Strawberry bud weevil (Clipper)
Anthonomus signatus Say 
(Coleoptera: Curculionidae)


Adult is a snout beetle about 1/10 inch (3 mm) long, chestnut brown in color, and possessing two black spots on its back (elytra). Larvae are tiny creamy white-colored grubs found inside unopened flower buds.

Biology and damage:

The strawberry bud weevil is probably one of the most important direct pest of strawberries in the United States. This pest has been shown to cause yield losses from 50 to 100% in some areas (Schaefers 1981). The strawberry bud weevil is widespead and occurs throughout virtually all the strawberry-growing regions of this country, including Virginia (Anderson & Walker 1937, Davidson & Lyon 1987). Strawberry bud weevil has one generation per year. Overwintering adults emerge early in the season from ground litter commonly in wooded areas and migrate to strawberry fields (around late April in the Mid-Atlantic region). Ovipositing females puncture unopened buds with their long beaks and deposit a single egg into the bud. Damage results when females sever the strawberry bud from the pedicel following oviposition, causing it to hang by part of the stem, or fall to the ground (Annonymus 1972), thus, preventing fruit formation. Larvae develop in the severed buds and reach maturity in 3-4 weeks. Adults emerge in June, feed on flower pollen, then enter an estavation in mid-summer and remain inactive the rest of the season.

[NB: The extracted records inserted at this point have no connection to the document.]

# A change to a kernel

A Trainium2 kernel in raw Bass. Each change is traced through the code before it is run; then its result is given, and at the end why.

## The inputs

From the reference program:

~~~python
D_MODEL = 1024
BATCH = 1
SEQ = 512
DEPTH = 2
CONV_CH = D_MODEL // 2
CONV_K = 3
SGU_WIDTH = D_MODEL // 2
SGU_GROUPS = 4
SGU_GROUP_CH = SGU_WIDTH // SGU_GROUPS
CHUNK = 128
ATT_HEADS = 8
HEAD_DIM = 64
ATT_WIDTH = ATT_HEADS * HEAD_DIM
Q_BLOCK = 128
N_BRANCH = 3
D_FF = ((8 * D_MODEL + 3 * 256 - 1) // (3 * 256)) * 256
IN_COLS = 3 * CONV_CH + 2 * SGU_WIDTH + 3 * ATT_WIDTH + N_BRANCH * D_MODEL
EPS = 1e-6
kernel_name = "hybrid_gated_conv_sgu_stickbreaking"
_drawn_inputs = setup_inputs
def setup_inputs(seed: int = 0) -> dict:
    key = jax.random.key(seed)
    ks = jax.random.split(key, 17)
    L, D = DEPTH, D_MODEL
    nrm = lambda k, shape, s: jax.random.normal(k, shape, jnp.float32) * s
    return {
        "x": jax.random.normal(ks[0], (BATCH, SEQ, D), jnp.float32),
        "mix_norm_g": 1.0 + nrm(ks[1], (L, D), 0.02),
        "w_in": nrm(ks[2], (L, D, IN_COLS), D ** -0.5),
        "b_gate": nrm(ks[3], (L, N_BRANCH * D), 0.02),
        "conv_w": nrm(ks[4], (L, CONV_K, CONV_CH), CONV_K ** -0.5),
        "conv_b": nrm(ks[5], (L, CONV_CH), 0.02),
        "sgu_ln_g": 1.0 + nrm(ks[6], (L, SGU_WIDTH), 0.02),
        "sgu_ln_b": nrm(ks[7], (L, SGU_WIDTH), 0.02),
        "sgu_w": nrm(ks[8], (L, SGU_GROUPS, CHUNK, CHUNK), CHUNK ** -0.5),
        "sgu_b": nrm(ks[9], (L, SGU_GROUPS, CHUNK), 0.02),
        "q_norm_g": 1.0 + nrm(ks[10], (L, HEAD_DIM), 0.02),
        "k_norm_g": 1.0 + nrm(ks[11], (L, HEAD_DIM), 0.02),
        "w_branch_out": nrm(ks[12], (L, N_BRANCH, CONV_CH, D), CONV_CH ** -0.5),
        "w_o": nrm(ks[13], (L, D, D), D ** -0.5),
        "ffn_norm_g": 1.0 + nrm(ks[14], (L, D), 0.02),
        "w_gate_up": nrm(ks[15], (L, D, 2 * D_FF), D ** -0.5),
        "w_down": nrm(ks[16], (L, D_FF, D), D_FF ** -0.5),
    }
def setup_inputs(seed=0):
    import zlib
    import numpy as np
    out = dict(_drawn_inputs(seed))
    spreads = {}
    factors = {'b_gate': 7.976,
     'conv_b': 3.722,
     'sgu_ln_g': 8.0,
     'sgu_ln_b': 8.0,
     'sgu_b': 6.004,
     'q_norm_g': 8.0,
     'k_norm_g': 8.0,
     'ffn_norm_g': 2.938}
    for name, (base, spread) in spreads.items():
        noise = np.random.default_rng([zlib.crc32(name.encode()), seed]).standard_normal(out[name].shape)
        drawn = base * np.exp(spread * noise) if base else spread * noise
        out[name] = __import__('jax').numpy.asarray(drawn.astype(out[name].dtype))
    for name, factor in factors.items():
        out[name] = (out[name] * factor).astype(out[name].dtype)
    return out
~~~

Field scouting/monitoring:

One method of field scouting involves sampling weevils on plants, during the early blossom/bud stage. Shaefers (1981) suggests an economic injury level of 1 female beetle per 40 row feet. Cooley & Schloemann (1990) developed a sampling program using bud damage as a sampling index. According to this program, sample units of 2 row feet of plants are sampled at 5 to 10 locations along a v-shaped transect. Treatment is advised if an average of 0.6 clipped buds per row foot are found.


Recent research in New York indicates that only rows near block edges near woods may need to be sprayed. If compensatory varieties such as Seneca are used, sprays may not be needed at all.

Virginia home spray guidelines 
California guidelines 
Pistillate varieties of strawberries are relatively immune from attack since only varieties with staminate flowers seem to provide adequate food for developing larvae (Davidson & Lyon 1987). Early-fruiting varieties are more susceptible to attack than later-fruiting varieties. Schaefers (1981) recommends topping of plants and removal of foliage and mulch immediately following harvest, then applying a follow up chemical spray to kill overwintering adults. Other cultural practices include avoiding field site selection near wooded areas to prevent high numbers of overwintering adults from entering the field in the spring. Mulches and full canopy beds encourage adults to overwinter and remain in the field, thus plowing of old beds immediately following harvest causes adult mortality. Cropping fields less than three years is also recommended.